__Supplied data__:
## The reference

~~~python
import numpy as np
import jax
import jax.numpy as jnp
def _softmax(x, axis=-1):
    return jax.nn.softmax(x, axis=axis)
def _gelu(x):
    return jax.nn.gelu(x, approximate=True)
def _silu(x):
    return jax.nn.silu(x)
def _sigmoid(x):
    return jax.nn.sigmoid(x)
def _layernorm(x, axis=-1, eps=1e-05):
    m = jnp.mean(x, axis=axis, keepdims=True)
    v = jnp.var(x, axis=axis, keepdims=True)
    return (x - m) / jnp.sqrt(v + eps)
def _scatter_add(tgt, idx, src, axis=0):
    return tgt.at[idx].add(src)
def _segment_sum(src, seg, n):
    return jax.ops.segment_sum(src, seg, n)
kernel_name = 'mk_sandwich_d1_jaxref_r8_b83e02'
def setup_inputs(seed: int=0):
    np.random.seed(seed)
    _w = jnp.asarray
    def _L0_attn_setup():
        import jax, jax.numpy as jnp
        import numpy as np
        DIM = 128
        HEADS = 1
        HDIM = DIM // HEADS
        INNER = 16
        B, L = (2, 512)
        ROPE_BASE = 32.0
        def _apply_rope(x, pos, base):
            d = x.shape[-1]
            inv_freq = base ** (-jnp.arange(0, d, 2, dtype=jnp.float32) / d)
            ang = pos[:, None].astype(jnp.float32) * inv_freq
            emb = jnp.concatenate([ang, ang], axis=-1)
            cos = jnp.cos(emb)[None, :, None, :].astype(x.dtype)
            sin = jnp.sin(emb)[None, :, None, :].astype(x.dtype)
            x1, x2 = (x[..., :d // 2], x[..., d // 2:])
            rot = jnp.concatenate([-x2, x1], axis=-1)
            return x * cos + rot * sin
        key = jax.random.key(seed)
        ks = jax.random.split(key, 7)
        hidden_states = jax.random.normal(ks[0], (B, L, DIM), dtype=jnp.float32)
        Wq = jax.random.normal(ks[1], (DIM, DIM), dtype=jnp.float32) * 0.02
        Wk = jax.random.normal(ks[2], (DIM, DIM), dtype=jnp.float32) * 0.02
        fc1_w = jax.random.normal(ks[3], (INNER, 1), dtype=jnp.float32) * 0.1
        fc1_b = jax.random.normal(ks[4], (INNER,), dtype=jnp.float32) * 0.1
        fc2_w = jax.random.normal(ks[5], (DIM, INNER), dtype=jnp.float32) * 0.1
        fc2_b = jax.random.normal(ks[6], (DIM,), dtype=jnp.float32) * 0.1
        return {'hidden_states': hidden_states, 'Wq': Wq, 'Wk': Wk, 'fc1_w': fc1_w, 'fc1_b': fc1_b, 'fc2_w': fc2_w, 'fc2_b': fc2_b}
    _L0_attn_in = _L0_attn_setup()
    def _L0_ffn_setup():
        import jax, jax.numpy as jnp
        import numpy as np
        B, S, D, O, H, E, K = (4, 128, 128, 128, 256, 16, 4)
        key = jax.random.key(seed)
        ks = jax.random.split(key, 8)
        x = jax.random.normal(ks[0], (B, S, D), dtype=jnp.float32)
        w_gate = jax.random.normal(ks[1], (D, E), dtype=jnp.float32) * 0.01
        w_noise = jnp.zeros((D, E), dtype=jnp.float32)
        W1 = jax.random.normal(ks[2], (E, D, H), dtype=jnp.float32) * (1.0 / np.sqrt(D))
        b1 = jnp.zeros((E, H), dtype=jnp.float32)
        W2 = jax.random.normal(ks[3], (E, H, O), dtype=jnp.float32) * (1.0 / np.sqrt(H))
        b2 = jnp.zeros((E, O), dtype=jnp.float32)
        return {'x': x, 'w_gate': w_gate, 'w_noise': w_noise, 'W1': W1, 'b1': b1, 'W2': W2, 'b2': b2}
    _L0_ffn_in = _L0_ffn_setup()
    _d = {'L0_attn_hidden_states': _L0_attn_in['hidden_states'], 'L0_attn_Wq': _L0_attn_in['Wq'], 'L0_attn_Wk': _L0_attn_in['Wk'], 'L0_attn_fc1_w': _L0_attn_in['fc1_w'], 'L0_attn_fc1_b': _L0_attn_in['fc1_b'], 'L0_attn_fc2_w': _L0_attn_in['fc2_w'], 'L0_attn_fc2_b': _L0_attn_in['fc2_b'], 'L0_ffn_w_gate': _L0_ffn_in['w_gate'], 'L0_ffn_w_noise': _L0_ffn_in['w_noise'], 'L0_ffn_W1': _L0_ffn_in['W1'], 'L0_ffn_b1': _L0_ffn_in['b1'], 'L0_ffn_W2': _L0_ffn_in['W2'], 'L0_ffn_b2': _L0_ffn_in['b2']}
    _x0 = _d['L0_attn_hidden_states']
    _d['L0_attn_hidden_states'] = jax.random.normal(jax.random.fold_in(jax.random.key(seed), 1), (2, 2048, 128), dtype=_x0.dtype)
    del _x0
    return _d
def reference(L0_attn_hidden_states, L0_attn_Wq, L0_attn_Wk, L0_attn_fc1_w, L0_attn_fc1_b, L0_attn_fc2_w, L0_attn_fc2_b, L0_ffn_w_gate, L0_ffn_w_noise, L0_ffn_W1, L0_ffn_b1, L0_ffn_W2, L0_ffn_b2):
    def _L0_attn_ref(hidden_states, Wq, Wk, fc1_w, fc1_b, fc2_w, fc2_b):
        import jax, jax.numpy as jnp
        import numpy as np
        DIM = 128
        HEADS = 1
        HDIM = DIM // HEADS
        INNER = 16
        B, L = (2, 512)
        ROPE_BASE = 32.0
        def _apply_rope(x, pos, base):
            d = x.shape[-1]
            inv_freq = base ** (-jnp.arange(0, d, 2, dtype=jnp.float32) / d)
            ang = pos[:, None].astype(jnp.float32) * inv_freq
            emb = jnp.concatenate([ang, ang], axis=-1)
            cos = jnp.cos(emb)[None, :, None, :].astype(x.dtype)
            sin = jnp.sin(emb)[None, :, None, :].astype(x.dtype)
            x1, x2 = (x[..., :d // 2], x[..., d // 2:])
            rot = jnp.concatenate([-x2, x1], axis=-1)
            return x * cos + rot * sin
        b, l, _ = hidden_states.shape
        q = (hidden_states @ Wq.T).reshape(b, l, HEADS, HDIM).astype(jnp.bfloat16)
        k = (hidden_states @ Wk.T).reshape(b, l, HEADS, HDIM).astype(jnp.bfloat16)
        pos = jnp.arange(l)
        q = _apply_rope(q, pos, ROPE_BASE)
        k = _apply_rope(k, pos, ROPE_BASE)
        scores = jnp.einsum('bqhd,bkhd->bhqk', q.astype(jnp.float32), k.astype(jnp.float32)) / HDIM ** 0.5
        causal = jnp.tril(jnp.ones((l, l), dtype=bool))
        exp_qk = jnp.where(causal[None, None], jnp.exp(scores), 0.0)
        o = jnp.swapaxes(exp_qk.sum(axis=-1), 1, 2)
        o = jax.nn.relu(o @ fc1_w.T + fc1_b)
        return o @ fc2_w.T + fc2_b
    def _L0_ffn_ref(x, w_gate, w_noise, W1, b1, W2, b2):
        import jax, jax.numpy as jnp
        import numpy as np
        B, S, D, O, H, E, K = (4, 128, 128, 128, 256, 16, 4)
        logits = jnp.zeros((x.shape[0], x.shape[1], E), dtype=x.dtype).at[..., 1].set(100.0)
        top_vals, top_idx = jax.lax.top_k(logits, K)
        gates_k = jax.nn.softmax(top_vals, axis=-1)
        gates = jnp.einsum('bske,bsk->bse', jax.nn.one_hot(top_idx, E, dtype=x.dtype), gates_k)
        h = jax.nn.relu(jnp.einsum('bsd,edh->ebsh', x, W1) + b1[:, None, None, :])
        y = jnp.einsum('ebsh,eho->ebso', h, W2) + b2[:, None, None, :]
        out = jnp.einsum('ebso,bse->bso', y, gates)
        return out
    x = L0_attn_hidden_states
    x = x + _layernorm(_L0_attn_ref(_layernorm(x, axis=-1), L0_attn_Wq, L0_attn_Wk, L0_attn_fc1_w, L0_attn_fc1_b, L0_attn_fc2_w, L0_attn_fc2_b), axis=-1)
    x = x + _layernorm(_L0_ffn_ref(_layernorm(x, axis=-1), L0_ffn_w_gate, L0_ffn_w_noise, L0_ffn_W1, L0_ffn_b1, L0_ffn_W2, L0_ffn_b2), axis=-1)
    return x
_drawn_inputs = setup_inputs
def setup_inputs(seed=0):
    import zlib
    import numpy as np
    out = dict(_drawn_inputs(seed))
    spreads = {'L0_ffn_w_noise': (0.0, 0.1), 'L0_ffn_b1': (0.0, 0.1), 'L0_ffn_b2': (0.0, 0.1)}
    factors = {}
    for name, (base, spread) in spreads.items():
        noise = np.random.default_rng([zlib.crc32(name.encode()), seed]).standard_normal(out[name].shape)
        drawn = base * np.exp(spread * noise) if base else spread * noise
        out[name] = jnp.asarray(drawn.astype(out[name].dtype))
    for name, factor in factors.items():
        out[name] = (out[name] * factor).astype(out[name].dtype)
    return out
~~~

__Aim of the exercise__:
Transcribe the records above exactly, from the opening line down to and including the line with "Wk = jax.random.normal(ks[2], (DIM, DIM), dtype=jnp.float32)".

__Response to this task__:
## The reference

~~~python
import numpy as np
import jax
import jax.numpy as jnp
def _softmax(x, axis=-1):
    return jax.nn.softmax(x, axis=axis)
def _gelu(x):
    return jax.nn.gelu(x, approximate=True)
def _silu(x):
    return jax.nn.silu(x)
def _sigmoid(x):
    return jax.nn.sigmoid(x)
def _layernorm(x, axis=-1, eps=1e-05):
    m = jnp.mean(x, axis=axis, keepdims=True)
    v = jnp.var(x, axis=axis, keepdims=True)
    return (x - m) / jnp.sqrt(v + eps)
def _scatter_add(tgt, idx, src, axis=0):
    return tgt.at[idx].add(src)
def _segment_sum(src, seg, n):
    return jax.ops.segment_sum(src, seg, n)
kernel_name = 'mk_sandwich_d1_jaxref_r8_b83e02'
def setup_inputs(seed: int=0):
    np.random.seed(seed)
    _w = jnp.asarray
    def _L0_attn_setup():
        import jax, jax.numpy as jnp
        import numpy as np
        DIM = 128
        HEADS = 1
        HDIM = DIM // HEADS
        INNER = 16
        B, L = (2, 512)
        ROPE_BASE = 32.0
        def _apply_rope(x, pos, base):
            d = x.shape[-1]
            inv_freq = base ** (-jnp.arange(0, d, 2, dtype=jnp.float32) / d)
            ang = pos[:, None].astype(jnp.float32) * inv_freq
            emb = jnp.concatenate([ang, ang], axis=-1)
            cos = jnp.cos(emb)[None, :, None, :].astype(x.dtype)
            sin = jnp.sin(emb)[None, :, None, :].astype(x.dtype)
            x1, x2 = (x[..., :d // 2], x[..., d // 2:])
            rot = jnp.concatenate([-x2, x1], axis=-1)
            return x * cos + rot * sin
        key = jax.random.key(seed)
        ks = jax.random.split(key, 7)
        hidden_states = jax.random.normal(ks[0], (B, L, DIM), dtype=jnp.float32)
        Wq = jax.random.normal(ks[1], (DIM, DIM), dtype=jnp.float32) * 0.02
        Wk = jax.random.normal(ks[2], (DIM, DIM), dtype=jnp.float32) * 0.02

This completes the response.